Auf der anderen Seite das MPC-Mitglied David Blanchflower, der eigentlich bislang immer gegen die Mehrheitsentscheidung seiner Kollegen in Sachen Zinsen gestimmt hat. Blanchflower hat verschiedentlich auf den oben skizzierten Angebotsschock hingewiesen, wobei er freilich eher die Zuwanderung aus Osteuropa denn die Rentner im Blick hatte. Für ihn hat dies freilich die interessante Frage aufgeworfen, wie lange der Angebotsschock denn noch andauern werde. Entsprechend komplex fiel seine Antwort aus: Solange man valide Anzeichen für eine Fortsetzung der Angebotsexpansion habe, sprich die Arbeitslosenquote sich nicht verändere, brauche man auch nicht notwendigerweise mit höheren Zinsen gegenzusteuern.

Wenn man die deutliche Zunahme der Erwerbsbeteiligung von Rentnern mit in den Blick nimmt, könnte man wohl noch ein wenig optimistischer sein, was eine Fortsetzung der Ausdehnung des Arbeitsangebots in Großbritannien angeht als Blanchflower mit seiner Konzentration auf Einwanderung aus Osteuropa. Denn wie bereits skizziert wird das gesetzliche Renteneintrittsalter ja ab 2010 sukzessive auf 68 Jahre steigen, so dass der aktuelle Trend einer steigenden Erwerbsbeteiligung der Generation 65+ weiter anhalten sollte. Freilich bleibt auch dann die Fragestellung von Ausmaß und Dauerhaftigkeit dieser Entwicklung erhalten. Denn wir wissen über die individuelle Motivation der beobachtbaren Verlängerung der Lebensarbeitszeit verhältnismäßig wenig.

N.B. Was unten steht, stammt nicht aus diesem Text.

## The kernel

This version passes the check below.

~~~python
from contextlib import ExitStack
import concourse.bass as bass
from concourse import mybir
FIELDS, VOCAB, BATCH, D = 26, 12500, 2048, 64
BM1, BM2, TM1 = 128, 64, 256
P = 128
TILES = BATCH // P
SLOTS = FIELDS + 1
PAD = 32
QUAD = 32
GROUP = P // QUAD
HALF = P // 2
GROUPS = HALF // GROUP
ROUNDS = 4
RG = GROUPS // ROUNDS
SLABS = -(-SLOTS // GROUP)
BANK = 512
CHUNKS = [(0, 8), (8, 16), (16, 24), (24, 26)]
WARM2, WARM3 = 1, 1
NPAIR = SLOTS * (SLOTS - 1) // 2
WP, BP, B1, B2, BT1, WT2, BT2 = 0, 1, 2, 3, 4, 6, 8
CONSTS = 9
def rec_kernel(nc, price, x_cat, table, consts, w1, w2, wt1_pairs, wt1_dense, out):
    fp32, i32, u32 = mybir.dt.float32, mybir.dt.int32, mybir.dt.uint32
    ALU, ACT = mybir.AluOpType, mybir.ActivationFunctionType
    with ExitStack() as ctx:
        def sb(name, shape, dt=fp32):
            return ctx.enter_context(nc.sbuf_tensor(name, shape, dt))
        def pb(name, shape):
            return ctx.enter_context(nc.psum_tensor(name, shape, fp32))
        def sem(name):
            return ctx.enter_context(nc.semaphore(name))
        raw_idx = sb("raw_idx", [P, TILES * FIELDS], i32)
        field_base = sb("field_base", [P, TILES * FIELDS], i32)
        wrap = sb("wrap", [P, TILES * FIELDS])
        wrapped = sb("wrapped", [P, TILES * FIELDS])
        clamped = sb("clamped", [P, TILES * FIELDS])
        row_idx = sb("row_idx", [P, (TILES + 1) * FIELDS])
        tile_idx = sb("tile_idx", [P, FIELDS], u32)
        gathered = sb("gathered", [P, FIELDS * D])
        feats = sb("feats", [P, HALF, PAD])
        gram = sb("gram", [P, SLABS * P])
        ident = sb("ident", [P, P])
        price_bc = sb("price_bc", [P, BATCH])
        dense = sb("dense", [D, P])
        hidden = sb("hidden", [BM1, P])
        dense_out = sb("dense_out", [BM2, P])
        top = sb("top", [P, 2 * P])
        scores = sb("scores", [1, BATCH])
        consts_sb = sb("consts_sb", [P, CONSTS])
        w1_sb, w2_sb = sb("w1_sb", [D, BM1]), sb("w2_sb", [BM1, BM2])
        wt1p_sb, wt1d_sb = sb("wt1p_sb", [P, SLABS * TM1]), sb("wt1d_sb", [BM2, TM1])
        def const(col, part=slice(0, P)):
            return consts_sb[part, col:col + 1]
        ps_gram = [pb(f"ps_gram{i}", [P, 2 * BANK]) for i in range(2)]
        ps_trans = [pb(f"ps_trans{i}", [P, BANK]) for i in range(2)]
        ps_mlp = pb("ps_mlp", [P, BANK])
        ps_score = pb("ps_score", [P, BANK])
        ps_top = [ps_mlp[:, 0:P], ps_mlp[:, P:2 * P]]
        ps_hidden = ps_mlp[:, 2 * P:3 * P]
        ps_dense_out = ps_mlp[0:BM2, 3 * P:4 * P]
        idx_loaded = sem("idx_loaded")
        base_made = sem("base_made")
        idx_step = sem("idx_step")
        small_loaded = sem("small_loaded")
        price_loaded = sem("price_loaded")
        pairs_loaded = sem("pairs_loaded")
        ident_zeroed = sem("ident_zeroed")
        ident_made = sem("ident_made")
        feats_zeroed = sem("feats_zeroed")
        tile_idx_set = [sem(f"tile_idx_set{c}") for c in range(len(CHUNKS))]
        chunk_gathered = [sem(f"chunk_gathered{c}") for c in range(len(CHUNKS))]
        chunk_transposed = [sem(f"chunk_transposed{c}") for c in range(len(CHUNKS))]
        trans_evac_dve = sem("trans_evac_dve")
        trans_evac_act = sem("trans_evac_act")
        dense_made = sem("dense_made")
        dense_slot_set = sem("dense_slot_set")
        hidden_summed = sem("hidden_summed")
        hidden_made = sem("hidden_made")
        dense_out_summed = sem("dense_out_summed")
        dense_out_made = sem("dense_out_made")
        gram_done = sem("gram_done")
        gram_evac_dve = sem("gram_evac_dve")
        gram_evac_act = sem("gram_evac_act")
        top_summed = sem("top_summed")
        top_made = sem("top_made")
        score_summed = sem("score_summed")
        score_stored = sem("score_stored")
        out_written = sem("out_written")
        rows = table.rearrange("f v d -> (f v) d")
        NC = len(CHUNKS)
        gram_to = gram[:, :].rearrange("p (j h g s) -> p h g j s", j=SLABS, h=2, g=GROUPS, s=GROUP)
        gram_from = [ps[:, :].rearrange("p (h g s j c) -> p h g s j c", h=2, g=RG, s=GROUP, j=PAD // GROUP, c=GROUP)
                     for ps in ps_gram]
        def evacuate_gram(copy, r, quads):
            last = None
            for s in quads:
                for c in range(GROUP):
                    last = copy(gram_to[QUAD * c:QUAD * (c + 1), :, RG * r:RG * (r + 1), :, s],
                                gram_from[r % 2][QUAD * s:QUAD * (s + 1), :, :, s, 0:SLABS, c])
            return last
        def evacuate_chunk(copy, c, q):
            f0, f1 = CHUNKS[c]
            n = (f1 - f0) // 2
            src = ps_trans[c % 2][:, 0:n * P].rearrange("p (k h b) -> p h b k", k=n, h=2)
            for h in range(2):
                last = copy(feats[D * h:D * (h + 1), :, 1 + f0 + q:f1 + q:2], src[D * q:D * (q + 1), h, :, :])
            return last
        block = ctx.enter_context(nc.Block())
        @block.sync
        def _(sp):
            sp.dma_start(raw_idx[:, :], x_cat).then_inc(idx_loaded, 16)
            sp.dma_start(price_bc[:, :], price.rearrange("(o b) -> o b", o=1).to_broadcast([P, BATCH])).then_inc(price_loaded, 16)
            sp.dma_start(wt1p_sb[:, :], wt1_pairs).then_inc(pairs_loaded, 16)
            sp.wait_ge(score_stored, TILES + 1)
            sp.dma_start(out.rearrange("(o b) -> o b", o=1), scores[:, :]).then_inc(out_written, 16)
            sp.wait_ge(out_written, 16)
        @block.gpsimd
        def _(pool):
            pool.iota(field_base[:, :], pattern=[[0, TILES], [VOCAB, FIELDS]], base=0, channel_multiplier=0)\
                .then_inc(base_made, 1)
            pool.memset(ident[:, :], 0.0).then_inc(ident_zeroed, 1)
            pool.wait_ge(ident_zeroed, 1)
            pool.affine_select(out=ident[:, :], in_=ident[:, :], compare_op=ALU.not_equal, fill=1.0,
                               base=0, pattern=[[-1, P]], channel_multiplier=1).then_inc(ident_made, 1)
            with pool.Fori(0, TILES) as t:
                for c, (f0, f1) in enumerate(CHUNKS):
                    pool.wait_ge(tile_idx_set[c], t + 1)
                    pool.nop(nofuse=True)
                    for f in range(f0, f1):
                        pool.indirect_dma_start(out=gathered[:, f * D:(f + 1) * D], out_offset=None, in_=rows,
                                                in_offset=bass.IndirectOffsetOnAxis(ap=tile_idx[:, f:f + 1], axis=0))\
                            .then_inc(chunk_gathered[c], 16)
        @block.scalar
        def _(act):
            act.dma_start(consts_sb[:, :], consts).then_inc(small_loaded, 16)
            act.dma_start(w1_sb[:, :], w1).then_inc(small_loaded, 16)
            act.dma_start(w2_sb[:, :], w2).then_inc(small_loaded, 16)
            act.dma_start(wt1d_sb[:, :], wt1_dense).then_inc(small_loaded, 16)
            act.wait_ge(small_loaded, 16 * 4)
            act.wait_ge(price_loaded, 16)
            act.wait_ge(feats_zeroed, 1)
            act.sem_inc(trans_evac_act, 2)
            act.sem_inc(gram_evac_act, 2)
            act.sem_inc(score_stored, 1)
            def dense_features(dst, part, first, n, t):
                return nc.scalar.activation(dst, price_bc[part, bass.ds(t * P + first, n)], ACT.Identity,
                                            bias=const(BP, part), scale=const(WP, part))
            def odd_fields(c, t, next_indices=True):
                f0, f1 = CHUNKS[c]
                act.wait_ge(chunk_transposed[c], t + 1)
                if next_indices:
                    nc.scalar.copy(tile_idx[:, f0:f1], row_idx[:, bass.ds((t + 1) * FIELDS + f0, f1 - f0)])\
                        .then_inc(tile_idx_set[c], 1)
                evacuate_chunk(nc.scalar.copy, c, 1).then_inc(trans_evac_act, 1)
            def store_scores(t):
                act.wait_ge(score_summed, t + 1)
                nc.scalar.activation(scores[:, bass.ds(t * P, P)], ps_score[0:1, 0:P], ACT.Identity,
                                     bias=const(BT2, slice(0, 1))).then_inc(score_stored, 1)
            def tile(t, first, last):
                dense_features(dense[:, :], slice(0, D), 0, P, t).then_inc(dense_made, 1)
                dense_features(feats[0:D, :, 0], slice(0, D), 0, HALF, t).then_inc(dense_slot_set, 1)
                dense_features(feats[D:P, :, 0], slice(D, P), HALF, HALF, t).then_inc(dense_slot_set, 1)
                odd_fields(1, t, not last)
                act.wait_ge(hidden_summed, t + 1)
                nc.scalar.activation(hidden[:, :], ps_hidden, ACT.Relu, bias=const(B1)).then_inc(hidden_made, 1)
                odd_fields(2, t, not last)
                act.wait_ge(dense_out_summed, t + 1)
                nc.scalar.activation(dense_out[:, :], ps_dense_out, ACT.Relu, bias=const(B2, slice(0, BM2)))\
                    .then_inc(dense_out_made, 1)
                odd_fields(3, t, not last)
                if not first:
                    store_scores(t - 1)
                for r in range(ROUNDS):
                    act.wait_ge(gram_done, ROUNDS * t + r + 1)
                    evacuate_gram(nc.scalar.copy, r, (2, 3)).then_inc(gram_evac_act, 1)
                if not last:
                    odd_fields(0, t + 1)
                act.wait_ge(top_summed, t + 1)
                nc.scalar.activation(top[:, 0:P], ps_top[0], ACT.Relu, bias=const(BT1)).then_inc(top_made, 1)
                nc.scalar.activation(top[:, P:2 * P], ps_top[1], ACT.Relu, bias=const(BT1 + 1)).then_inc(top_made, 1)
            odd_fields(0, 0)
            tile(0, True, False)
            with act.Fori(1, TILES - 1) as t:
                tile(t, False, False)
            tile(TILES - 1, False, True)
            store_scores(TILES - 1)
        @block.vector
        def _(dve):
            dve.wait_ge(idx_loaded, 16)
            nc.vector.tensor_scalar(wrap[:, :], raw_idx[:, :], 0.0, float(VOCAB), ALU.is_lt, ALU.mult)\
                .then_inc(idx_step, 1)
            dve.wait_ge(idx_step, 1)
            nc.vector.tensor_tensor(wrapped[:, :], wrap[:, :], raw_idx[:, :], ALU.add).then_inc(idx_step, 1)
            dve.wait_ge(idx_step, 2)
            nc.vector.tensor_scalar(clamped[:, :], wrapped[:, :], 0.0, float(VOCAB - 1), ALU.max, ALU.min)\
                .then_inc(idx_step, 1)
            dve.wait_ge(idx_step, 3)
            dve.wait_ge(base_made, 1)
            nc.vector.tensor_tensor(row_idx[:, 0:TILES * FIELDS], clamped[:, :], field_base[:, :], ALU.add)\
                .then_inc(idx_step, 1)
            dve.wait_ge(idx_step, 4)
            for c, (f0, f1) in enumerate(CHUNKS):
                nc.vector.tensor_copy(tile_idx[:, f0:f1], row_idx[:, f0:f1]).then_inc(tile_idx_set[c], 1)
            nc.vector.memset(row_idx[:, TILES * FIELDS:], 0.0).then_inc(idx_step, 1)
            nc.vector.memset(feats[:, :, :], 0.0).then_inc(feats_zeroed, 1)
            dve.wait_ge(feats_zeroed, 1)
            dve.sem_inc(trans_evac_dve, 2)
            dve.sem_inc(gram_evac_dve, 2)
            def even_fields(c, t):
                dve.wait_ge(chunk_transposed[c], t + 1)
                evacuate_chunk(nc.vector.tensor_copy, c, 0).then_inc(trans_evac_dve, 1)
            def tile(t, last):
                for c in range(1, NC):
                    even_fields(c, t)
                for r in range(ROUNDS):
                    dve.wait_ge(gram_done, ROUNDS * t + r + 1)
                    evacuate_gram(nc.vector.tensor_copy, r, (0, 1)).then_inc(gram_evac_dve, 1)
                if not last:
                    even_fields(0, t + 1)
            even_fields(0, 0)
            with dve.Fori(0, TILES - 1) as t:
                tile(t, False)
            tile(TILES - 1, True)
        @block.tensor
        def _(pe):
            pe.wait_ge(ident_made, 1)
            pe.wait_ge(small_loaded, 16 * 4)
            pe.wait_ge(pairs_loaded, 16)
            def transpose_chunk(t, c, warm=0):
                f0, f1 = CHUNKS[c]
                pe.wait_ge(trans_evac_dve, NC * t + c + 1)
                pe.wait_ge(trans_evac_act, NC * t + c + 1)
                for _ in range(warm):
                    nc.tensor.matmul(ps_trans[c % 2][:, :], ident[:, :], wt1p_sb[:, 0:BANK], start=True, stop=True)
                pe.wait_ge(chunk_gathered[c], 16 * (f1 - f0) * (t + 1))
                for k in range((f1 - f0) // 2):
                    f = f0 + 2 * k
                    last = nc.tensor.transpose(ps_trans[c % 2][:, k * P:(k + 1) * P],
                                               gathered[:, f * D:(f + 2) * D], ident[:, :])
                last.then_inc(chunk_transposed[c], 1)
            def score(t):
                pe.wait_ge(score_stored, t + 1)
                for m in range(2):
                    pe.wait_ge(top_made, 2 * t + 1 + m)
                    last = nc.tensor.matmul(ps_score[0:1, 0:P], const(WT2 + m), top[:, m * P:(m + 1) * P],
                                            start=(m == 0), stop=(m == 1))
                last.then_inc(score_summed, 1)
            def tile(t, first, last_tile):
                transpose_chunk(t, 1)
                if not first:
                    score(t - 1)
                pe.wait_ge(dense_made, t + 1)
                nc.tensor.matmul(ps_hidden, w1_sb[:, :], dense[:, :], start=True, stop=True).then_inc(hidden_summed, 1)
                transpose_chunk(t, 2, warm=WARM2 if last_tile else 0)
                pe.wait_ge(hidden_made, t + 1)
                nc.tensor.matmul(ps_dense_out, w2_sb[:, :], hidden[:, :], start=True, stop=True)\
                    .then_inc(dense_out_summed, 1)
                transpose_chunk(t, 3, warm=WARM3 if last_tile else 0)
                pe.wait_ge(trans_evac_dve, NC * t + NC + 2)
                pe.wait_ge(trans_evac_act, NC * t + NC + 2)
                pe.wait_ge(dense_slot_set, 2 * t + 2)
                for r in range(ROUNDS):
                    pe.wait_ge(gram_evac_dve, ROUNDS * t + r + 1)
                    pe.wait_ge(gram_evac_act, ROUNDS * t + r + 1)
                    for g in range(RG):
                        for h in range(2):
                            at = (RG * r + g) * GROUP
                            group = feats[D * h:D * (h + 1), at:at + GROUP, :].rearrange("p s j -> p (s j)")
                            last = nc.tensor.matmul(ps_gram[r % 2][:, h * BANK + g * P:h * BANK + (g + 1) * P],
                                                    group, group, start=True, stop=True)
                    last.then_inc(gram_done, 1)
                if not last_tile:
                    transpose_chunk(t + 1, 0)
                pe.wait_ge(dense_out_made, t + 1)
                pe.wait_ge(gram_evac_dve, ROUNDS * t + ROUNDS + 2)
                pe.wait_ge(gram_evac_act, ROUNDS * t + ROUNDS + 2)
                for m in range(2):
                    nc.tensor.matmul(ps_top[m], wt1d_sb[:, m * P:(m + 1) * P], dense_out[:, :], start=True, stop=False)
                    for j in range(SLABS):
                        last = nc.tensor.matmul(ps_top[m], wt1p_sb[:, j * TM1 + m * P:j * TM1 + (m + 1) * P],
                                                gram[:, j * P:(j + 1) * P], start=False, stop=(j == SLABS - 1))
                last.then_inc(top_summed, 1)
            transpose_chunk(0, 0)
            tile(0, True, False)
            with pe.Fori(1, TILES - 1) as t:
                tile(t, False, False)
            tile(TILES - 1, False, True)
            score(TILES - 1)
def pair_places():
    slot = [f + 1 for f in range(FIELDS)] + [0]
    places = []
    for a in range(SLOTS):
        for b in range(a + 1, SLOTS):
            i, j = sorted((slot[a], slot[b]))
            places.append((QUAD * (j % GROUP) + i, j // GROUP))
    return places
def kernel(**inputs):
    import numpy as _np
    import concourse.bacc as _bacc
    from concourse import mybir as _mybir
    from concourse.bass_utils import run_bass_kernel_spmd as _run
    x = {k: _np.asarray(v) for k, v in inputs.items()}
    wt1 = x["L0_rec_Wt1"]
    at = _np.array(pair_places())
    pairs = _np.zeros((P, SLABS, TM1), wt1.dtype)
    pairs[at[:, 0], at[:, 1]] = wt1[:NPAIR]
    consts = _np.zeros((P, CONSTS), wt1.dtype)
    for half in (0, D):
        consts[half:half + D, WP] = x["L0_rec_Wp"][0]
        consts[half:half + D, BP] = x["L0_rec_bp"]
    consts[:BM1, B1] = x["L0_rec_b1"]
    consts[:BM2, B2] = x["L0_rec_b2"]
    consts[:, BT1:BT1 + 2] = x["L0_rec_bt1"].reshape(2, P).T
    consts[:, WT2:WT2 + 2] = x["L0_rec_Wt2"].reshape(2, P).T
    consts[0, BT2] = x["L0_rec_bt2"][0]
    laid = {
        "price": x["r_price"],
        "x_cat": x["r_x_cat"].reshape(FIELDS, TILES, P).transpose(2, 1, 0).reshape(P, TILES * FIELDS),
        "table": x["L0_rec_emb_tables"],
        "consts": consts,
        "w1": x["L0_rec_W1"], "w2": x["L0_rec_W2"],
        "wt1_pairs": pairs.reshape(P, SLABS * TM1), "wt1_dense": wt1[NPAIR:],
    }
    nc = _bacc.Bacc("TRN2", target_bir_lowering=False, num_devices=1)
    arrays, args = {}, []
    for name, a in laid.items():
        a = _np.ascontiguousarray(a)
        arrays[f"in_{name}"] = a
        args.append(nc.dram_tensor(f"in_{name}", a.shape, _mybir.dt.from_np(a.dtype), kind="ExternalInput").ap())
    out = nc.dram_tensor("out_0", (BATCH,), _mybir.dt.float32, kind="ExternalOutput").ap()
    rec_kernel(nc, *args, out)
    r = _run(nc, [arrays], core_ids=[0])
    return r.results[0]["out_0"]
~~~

Entsprechend viel Gewicht muss deshalb bei der Beurteilung der Politik der Bank of England auf die Detailanalyse der konkreten Arbeitsmarktzahlen aus dem Labour Force Survey gelegt werden. Es kann nämlich durchaus sein, dass die graue Revolution am Arbeitsmarkt eines Tages einfach wieder abebbt und sich die Kombination aus hohem Wachstum und gedämpfter Inflation auch in Großbritannien sich nicht ewig fortsetzt. Das entscheidende Indiz dafür wäre im Auftreten einer Kombination zu sehen, wo das Jobwachstum abflacht, die Arbeitslosenquote aber dennoch steigt.